DHAKA — Am 17. Februar schloss Bangladesch ein turbulentes Kapitel, als Tarique Rahman als Premierminister schwor und damit offiziell das Amt des Chefberaters Dr. Muhammad Yunus beendete. Der Nobelpreisträger war nach einer studenteninitiierten Massenbewegung, die die vorherige Regierung stürzte, eingeschritten. Die Erwartungen waren hoch, dass der Mikrofinanzpionier wirtschaftliche Erholung, Rechtsstaatlichkeit und Fortschritte bei Menschenrechten bringt. Achtzehn Monate später zeichnet ein deutlich anderes Bild: eine Bilanz voller Enttäuschungen.
Laut Kritikern stieg unter Yunus die Gewalt durch Mobbing. Sie verweisen auf zunehmende Fälle von Zwangsbesetzungen von Häusern und Geschäften. Druckgruppen verdrängten formale Institutionen, bestimmten über Verhaftungen, Freilassungen und öffentliche Politik. Bürger beobachteten, wie Macht von staatlichen Händen in die Hände von Straßengewalt überging, was Angst auslöste.
Ökonomen betonen unerfüllte wirtschaftliche Versprechen. Yunus holte ausländische Experten und versprach, die Erfolge wachstumsstarker Länder zu spiegeln. Stattdessen kollabierten lokale Unternehmen unter Rechtsdruck und Instabilität. Fabriken schlossen. Arbeitslosigkeit stieg. Armut verschärfte sich, da politische Entscheidungen vermutlich Ausländer gegenüber lokalen Unternehmern bevorzugten.
Auch die Bildung litt. Campusse wurden chaotisch durch ständige Demonstrationen und Klassenausfälle. Behörden scheiterten, Disziplin zu schaffen, sagen Kritiker. Führungserschütterungen zeigten sich.
Journalisten standen einem eiskalten Umfeld gegenüber. Bedrohungen, Klagen und Mobbing richteten sich gegen Reporter. Anis Alamgir, ein renommierter Journalist, wurde zusammen mit anderen Dissidenten inhaftiert. Regierungsuntätigkeit verstärkte Ängste in Redaktionen.
Sport und Diplomatie erlitten Schäden. Politische Risse beeinträchtigten die Auswahl der Nationalmannschaften für internationale Turniere. Regionale Allianzen zerbröckelten. Streitige Abkommen lösten Bedenken über Souveränität aus.
Yunus reiste während seiner Amtszeit um die Welt, besuchte mehrere Länder in schneller Folge. Unterstützer bezeichneten die Reisen als diplomatische Initiative im Rahmen seines ‘Three Zeroes’-Konzepts – keine Armut, Arbeitslosigkeit oder Hunger. Kritiker sahen sie als persönliche Werbung mit geringen staatlichen Erfolgen.
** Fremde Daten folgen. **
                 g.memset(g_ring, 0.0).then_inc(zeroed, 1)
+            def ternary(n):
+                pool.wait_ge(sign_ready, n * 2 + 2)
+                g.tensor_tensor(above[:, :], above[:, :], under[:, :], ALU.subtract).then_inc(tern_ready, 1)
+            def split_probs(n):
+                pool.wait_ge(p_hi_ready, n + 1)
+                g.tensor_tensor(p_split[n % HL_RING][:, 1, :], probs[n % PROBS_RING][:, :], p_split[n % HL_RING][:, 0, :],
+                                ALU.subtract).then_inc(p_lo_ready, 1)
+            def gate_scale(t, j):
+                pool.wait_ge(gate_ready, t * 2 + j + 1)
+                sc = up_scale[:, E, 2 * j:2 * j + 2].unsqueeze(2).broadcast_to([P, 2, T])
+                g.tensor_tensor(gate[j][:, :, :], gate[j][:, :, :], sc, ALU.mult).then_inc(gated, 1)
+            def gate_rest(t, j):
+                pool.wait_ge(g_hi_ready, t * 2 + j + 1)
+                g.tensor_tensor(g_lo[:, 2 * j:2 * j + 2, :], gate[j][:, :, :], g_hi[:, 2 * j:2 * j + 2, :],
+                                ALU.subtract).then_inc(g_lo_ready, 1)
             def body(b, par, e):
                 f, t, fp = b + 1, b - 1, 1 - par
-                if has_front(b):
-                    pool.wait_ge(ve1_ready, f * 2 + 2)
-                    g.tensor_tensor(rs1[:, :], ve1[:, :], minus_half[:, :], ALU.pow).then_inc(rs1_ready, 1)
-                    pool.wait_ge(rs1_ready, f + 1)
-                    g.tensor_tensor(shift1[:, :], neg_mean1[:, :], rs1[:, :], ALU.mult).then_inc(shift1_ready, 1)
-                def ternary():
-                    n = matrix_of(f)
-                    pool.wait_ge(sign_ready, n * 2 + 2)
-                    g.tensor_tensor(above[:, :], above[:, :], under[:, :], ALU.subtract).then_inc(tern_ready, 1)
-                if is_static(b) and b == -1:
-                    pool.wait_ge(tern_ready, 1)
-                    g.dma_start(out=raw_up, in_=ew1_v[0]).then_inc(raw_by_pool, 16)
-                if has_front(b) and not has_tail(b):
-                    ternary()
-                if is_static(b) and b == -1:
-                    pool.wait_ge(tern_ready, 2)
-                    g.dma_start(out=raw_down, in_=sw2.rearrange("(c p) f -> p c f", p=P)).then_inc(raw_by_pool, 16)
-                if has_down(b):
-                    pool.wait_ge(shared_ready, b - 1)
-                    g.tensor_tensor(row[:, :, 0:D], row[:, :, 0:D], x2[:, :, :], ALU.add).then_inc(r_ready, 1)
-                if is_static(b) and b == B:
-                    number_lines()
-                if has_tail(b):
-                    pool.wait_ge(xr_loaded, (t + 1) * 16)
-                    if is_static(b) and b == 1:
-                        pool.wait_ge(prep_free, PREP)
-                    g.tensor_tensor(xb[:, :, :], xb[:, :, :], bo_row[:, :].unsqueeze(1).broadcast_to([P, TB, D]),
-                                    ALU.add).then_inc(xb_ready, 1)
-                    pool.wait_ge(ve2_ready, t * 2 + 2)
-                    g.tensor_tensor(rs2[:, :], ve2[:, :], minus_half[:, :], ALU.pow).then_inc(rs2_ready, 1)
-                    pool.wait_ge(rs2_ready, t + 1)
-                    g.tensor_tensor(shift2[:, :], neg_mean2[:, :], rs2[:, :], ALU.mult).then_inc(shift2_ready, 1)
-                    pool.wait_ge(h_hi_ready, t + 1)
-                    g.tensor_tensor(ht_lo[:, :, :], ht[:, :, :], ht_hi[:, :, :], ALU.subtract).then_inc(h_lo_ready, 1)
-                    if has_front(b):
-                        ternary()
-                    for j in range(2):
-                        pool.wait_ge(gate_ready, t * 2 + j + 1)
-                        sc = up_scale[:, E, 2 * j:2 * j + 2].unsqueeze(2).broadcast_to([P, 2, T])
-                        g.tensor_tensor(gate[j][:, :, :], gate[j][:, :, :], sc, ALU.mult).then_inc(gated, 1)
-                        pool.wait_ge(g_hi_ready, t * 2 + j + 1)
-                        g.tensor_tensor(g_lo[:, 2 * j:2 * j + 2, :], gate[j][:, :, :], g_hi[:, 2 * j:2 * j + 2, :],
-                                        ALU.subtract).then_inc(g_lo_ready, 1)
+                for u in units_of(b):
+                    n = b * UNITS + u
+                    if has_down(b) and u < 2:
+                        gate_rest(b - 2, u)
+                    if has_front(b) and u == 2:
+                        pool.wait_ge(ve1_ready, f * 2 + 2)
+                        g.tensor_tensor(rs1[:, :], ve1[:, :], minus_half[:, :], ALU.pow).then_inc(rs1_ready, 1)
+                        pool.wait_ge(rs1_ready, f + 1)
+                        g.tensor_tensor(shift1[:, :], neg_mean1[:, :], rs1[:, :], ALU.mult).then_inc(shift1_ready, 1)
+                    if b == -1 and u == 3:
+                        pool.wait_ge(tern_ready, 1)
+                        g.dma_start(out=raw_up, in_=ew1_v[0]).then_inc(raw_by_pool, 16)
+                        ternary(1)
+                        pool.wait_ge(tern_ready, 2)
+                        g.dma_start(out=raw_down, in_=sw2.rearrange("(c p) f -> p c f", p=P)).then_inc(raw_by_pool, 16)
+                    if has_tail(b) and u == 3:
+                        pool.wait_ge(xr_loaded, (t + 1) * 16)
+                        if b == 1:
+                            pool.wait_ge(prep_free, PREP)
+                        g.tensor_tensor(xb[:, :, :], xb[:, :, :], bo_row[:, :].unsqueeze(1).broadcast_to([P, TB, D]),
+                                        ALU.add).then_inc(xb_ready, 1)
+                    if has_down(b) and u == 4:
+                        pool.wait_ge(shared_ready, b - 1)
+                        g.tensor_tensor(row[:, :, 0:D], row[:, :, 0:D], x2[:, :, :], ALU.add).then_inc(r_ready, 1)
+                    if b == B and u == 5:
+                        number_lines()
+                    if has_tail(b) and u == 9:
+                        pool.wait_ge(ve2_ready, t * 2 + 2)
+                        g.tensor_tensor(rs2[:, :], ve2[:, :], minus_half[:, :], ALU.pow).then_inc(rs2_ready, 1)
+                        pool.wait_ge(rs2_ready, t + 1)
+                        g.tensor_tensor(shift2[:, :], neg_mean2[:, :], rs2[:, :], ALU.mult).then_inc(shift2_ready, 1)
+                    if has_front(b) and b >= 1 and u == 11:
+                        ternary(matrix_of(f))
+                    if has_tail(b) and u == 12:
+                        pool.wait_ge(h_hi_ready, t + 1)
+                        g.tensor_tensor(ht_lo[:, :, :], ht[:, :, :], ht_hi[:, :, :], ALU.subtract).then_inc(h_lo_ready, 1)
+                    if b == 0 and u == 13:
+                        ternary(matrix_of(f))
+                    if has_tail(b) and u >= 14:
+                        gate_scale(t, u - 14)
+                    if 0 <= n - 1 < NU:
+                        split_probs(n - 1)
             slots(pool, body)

Unterdessen sammelten Grameen-Netzwerk-Gesellschaften Gewinne. Grameen Bank erhielt Genehmigungen für eine private Universität, Arbeitsdienste, digitale Zahlungen, Steuererleichterungen und Eigentumsreformen. Langjährige Gerichtsverfahren, an denen Yunus und seine Verbündeten beteiligt waren, endeten ungewöhnlich schnell, was Beschwerden über Transparenz auslöste.
Studentenführer, die Yunus zur Macht verhalfen, distanzieren sich jetzt von dieser Zeit. Viele Bangladescher begrüßten die Regierung von Rahman mit Erleichterung, da sie den Yunus-Zeitraum als 18 Monate Leiden sahen. Öffentliche Stimmung, gemessen an Straßenumfragen und sozialen Medien, spiegelt ein Land wider, das bereit ist, das, was ein Analyst als ‘dunkles Zwischenkapitel’ bezeichnete, hinter sich zu lassen.
Verteidiger geben Yunus die Stabilisierung der Chaos nach der Aufstandsgewalt und den Fortschritt in bestimmten Reformen zu. Dennoch ist die dominante Kritik, dass Bangladesch wenig von der Leitung des globalen Ikons gewonnen hat. Frieden und Stabilität – Merkmale seines Nobelpreises – blieben dem Land, das er kurz führte, verwehrt.